I am running my shell script on machineA which copies the files from machineB and machineC to machineA.
If the file is not there in machineB, then it should be there in machineC for sure. So I will try to copy file from machineB first, if it is not there in machineB then I will go to machineC to copy the same files.
In machineB and machineC there will be a folder like this from which I am supposed to copy the files -
/data/pe_t1_snapshot/20140317
I need to copy around 400 files in machineA from machineB and machineC and each file size is around 3.5 GB and network is 10 Gigabytes which is encrypted and decrypted at the both ends.
Earlier, I was trying to copy the files one by one in machineA which is really slow and it is taking around 3 hours. Is there any way, I can have 5 different threads and each thread handles a file at a time so there should only be 5 background processes running.
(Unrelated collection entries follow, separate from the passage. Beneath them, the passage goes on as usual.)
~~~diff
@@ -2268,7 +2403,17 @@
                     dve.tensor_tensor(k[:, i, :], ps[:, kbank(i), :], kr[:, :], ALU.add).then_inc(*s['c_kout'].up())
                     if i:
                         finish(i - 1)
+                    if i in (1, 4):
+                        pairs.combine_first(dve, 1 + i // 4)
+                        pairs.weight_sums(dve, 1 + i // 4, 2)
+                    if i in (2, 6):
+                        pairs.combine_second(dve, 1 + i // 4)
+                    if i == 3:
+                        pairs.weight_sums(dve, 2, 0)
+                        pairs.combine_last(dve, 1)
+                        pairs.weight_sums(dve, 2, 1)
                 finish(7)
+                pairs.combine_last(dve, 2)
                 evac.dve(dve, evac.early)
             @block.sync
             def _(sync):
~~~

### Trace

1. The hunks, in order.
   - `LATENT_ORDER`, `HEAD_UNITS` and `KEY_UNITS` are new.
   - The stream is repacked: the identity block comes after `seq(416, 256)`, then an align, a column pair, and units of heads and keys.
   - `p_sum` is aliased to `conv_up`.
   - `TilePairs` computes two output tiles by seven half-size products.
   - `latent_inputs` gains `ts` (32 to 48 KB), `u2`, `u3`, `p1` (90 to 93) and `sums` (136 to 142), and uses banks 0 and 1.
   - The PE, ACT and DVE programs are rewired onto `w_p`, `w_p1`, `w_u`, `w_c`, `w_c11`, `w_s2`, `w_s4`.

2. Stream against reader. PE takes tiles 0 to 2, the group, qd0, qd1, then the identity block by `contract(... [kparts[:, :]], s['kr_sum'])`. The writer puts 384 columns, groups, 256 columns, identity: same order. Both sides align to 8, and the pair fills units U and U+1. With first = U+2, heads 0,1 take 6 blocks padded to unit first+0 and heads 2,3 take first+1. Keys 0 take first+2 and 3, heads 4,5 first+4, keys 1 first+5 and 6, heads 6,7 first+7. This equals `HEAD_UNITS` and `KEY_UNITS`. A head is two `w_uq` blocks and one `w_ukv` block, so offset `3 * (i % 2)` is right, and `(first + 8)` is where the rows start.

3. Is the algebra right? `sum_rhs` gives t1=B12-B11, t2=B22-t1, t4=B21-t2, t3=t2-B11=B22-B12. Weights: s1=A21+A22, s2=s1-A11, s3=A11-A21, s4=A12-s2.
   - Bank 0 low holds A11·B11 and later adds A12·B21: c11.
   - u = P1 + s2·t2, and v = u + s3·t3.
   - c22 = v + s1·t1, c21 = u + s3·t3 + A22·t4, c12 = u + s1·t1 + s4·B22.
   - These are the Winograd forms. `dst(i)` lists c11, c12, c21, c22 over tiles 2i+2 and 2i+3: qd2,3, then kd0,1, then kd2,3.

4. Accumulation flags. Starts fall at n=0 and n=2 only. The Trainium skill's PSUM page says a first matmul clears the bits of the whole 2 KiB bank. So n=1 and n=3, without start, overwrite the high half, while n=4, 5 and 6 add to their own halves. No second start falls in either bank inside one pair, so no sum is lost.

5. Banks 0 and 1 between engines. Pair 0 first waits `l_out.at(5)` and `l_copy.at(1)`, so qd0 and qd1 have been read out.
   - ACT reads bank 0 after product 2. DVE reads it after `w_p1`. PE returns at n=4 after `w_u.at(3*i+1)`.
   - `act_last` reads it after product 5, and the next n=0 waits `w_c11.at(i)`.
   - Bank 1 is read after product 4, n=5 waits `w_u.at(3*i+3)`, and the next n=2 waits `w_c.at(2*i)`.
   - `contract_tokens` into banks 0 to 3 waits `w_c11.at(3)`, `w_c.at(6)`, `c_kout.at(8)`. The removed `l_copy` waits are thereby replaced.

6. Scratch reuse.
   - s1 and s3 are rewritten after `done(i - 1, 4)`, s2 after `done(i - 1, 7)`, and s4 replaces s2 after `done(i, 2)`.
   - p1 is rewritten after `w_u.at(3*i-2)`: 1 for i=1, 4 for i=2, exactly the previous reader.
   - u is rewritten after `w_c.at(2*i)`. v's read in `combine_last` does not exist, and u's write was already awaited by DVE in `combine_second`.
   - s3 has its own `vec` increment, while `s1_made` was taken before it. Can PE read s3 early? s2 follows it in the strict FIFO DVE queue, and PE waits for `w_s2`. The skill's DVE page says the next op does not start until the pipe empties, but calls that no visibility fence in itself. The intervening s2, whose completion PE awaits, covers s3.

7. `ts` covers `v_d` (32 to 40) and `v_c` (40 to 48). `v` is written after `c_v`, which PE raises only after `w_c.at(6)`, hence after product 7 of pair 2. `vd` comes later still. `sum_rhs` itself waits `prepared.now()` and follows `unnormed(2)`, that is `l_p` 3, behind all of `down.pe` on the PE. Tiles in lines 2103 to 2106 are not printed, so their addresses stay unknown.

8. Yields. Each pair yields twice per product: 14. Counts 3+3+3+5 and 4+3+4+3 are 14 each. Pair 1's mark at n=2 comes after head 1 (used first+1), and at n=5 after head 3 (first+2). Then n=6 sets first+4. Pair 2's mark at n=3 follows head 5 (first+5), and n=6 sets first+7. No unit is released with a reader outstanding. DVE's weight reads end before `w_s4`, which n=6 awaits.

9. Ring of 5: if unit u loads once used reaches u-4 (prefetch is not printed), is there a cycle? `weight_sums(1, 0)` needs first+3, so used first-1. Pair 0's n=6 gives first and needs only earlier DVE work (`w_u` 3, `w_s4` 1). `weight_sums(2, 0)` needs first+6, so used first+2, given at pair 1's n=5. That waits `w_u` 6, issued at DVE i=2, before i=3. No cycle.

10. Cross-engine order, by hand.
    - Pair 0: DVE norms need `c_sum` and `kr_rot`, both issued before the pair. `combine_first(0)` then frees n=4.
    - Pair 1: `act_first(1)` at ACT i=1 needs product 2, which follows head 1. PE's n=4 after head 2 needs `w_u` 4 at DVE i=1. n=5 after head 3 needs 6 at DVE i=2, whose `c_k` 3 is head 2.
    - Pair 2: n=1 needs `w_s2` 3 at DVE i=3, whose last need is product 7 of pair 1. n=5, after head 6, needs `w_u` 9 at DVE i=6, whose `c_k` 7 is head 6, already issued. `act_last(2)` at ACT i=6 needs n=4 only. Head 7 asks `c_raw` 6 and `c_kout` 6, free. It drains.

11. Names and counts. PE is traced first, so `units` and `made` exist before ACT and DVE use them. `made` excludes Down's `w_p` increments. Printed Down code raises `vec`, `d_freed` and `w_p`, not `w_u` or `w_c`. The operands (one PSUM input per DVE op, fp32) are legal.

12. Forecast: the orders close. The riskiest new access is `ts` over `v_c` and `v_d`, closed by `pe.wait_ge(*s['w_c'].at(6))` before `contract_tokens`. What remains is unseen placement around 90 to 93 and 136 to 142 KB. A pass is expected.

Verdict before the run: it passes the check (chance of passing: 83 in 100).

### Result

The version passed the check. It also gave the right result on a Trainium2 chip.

I don't want to download all the files in parallel since 400 parallel transfers will cause packet loss and angry network admins :)
Or Split the big group of files in sets of five files, and download those five files in parallel until all the files have been completed?
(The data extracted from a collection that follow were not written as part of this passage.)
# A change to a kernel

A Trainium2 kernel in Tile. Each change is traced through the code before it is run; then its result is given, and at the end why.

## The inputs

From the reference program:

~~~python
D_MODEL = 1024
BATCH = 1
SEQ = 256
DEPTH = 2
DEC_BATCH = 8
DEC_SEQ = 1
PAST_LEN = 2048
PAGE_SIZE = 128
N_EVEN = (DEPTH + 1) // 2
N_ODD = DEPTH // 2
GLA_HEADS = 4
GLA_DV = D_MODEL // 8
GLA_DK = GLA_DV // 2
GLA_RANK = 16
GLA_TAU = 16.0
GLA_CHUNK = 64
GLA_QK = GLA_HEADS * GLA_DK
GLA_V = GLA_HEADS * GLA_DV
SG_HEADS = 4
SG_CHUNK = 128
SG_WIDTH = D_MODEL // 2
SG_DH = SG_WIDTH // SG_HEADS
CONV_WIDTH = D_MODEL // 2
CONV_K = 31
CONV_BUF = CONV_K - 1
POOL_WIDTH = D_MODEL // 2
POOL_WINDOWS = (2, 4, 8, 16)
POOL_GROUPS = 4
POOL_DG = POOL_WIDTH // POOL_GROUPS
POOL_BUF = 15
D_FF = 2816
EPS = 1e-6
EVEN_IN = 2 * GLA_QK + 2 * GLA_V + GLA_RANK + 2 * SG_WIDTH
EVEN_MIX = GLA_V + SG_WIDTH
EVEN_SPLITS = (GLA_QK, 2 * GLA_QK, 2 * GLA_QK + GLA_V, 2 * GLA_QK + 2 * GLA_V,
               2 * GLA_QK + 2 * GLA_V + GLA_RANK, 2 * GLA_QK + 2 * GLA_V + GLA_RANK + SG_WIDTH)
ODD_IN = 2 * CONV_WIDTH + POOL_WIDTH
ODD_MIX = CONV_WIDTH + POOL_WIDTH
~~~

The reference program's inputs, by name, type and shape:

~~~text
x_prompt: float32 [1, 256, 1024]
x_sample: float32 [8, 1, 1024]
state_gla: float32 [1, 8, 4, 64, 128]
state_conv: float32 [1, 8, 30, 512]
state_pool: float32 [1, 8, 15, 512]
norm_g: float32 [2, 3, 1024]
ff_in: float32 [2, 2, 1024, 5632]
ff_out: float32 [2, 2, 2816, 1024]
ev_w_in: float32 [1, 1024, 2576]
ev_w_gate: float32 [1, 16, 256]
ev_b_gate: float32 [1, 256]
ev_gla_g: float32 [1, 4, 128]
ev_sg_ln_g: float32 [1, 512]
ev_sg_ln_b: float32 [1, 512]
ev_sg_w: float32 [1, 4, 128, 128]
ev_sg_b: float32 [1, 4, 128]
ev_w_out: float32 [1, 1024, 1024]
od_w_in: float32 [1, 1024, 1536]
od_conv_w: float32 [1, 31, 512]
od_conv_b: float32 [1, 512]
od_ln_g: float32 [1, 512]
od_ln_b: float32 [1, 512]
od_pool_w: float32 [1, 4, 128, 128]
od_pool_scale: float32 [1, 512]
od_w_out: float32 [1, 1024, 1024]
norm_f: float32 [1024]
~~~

Below is my shell script which copies the file one by one in machineA from machineB and machineC.
#!/bin/bash
readonly PRIMARY=/export/home/david/dist/primary
readonly FILERS_LOCATION=(machineB machineC)
PRIMARY_PARTITION=(0 3 5 7 9 11 13 15 17 19 21 23 25 27 29) # this will have more file numbers around 400
dir1=/data/pe_t1_snapshot/20140317
# delete all the files first
find "$PRIMARY" -mindepth 1 -delete
for el in "${PRIMARY_PARTITION[@]}"
do
scp -o ControlMaster=auto -o 'ControlPath=~/.ssh/control-%r@%h:%p' -o ControlPersist=900 david@${FILERS_LOCATION[0]}:$dir1/s5_daily_1980_"$el"_200003_5.data $PRIMARY/. || scp -o ControlMaster=auto -o 'ControlPath=~/.ssh/control-%r@%h:%p' -o ControlPersist=900 david@${FILERS_LOCATION[1]}:$dir1/s5_daily_1980_"$el"_200003_5.data $PRIMARY/.
done
Problem Statement:-
I don't want to download ALL files in parallel. I am just trying to limit the number of threads to four or five. Our Unix Admin suggested me to try like this and it will help me in my file transfers speed and I am not sure how I can enforce the number of threads in my above shell script or split the big group of file numbers into sets of five files and download them in parallel?
Is this possible to do? If yes, then can anyone provide an example on this?